Чжун Ни – второе из собственных имен Конфуция, VI–V вв. до н. э., Китай (Сыма Цянь 1992).
Конфуций говорил: «Достичь предела в углублении в Изначальное – редко кто из людей бывает способен на это». Конфуций говорил: «Как не исполняется Путь – я знаю: умный идет слишком далеко, глупый не доходит. Почему не ясен Путь – я знаю: достойный совершает слишком многое, недостойный старается мало. Нет человека, который не пил бы да не ел, но очень мало кто способен чувствовать вкус». Конфуций говорил: «Следуя Пути, нельзя решить все наперед».
3
Конфуций говорил: «Многое знал Шунь! Шунь любил задавать вопросы и исследовать услышанные слова, разыскивая упрятанные пороки и выставленные достижения. Он удерживал эти две крайности, сам же при взаимодействии с народом оставался в Изначальном. Вот так поступал Шунь».

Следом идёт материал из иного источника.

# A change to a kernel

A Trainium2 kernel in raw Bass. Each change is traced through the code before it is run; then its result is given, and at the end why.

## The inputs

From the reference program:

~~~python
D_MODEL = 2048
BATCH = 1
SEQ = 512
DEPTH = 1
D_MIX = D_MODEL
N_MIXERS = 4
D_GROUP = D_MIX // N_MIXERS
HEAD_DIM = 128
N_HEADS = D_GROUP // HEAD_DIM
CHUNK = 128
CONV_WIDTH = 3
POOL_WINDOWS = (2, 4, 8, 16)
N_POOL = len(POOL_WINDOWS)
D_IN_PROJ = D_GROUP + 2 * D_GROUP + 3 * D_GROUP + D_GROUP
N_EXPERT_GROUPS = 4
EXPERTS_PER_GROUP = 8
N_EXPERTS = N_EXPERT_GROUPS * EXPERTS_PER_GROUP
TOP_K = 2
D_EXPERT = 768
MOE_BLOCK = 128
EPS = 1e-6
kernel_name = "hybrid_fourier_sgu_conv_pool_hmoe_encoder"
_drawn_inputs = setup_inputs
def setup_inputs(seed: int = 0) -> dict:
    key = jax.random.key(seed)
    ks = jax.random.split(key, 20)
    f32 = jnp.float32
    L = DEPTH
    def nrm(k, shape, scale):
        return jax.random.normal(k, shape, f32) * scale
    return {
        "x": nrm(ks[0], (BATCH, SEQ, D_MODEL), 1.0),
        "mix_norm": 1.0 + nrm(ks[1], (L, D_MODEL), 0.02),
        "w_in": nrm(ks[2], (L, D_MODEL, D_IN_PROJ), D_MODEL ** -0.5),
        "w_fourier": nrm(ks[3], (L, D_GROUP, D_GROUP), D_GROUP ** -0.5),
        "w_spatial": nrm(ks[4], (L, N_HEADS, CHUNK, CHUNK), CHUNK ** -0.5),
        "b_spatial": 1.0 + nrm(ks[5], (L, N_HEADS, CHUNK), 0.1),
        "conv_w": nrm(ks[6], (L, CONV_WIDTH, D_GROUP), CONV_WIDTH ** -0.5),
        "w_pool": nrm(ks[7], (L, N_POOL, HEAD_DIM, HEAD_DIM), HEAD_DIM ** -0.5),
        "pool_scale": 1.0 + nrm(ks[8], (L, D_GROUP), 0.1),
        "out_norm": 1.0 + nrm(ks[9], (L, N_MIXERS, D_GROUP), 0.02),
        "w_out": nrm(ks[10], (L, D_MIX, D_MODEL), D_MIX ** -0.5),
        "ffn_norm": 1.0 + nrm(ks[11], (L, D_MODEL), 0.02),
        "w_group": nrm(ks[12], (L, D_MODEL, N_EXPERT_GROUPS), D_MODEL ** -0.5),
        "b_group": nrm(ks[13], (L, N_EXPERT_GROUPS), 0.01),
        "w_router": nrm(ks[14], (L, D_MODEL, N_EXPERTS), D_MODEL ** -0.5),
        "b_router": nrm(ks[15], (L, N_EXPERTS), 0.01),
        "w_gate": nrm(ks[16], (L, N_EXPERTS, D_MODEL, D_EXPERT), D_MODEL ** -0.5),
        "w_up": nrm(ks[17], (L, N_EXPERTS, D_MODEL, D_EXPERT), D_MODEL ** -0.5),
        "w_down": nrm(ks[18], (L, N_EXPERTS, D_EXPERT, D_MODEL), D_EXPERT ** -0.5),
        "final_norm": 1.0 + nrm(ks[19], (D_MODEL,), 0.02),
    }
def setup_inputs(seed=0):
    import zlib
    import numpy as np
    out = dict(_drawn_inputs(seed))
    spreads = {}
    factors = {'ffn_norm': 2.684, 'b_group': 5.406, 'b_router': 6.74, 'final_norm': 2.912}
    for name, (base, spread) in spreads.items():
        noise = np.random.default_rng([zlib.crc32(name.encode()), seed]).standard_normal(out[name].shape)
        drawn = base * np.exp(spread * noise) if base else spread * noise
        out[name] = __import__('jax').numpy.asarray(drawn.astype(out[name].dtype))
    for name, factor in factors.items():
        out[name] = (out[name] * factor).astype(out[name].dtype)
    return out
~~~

Шунь – пятый из Пяти легендарных императоров, XXIII–XXII вв. до н. э., один из высших примеров достойного правителя в школе Конфуцианства, руководил работами по восстановлению земли после потопа; неоднократно терпел покушения на жизнь со стороны завидующего брата, о котором не переставал заботиться, несмотря ни на что (Сыма Цянь 2001).
4
Конфуций говорил: «Все люди говорят “Я знаю!” Но бегут, не разбирая дороги, попадают во все ловушки и капканы, теряют Изначальное – и не знают, как выбраться. Все люди говорят – “Я знаю!” Но желая удержаться в Изначальном, не способны на то даже в течение круга из двенадцати месяцев».
5
Конфуций говорил: «Хуэй так себя вел: он стремился удерживать состояние Изначального. Обладая лишь этим одним совершенством, всегда был настороже и не терял то, что имел.

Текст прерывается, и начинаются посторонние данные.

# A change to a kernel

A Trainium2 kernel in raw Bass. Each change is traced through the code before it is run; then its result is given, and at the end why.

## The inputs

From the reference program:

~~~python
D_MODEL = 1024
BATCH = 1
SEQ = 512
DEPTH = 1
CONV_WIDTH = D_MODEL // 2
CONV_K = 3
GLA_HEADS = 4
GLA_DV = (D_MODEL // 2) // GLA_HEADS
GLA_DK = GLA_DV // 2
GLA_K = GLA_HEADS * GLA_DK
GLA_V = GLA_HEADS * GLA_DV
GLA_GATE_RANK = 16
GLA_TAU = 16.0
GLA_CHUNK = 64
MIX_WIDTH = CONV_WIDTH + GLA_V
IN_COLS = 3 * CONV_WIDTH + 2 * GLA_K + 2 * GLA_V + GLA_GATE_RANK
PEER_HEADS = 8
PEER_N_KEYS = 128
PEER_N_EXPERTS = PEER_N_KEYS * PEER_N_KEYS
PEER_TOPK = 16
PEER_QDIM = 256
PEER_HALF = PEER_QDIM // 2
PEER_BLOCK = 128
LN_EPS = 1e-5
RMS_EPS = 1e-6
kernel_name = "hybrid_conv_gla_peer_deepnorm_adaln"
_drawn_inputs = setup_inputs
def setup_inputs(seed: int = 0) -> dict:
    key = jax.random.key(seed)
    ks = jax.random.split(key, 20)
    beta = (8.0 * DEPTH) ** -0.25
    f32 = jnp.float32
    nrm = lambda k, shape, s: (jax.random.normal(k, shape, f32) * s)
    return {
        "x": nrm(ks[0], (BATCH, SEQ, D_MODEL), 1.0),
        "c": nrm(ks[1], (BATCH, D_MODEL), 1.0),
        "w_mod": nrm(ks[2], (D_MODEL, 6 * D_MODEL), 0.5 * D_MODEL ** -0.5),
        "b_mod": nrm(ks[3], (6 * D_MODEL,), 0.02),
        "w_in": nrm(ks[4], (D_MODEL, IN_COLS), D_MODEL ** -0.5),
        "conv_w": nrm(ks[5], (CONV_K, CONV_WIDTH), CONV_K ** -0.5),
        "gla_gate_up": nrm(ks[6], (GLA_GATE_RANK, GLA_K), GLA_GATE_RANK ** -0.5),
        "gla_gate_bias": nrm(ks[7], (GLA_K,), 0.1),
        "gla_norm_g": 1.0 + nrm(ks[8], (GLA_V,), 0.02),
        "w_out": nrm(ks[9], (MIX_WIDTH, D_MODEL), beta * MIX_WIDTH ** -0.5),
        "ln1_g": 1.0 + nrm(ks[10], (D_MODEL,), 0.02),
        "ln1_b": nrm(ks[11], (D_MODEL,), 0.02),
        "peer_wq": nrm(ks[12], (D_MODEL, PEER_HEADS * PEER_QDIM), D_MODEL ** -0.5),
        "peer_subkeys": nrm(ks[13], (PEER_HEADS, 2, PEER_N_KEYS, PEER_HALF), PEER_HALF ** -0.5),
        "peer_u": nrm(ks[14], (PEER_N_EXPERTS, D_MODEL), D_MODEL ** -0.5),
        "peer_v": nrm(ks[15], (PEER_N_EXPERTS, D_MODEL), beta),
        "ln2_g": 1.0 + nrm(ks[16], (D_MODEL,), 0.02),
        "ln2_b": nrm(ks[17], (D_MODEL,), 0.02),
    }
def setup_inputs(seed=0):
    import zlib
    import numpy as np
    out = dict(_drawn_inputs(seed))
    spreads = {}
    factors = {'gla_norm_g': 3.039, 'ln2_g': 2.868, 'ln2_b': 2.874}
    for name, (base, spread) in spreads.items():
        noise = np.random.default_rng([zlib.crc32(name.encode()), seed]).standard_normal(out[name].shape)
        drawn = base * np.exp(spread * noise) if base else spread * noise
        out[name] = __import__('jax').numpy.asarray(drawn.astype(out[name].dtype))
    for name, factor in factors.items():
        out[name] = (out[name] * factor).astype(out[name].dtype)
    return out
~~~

Ян Хуэй, VI–V вв. до н. э., один из наиболее почитаемых учеников Конфуция, отличавшийся усердием и способностями; рано умер. Конфуций долго оплакивал своего ученика и часто приводил его другим в пример.
Конфуций говорил: «Всю Поднебесную можно успокоить, от заслуг и достижений можно отказаться, можно стать неуязвимым – но так и не быть способным удержать Изначальное».
6
Цзы Лу спросил о силе.
Цзы Лу, 542–480 гг. до н. э., один из первых и самых известных учеников Конфуция; отличался отвагой и стремлением к справедливости, неоднократно предупреждался мастером о необходимости быть осторожным; в стремлении выполнить долг службы погиб, так и не достигнув успеха..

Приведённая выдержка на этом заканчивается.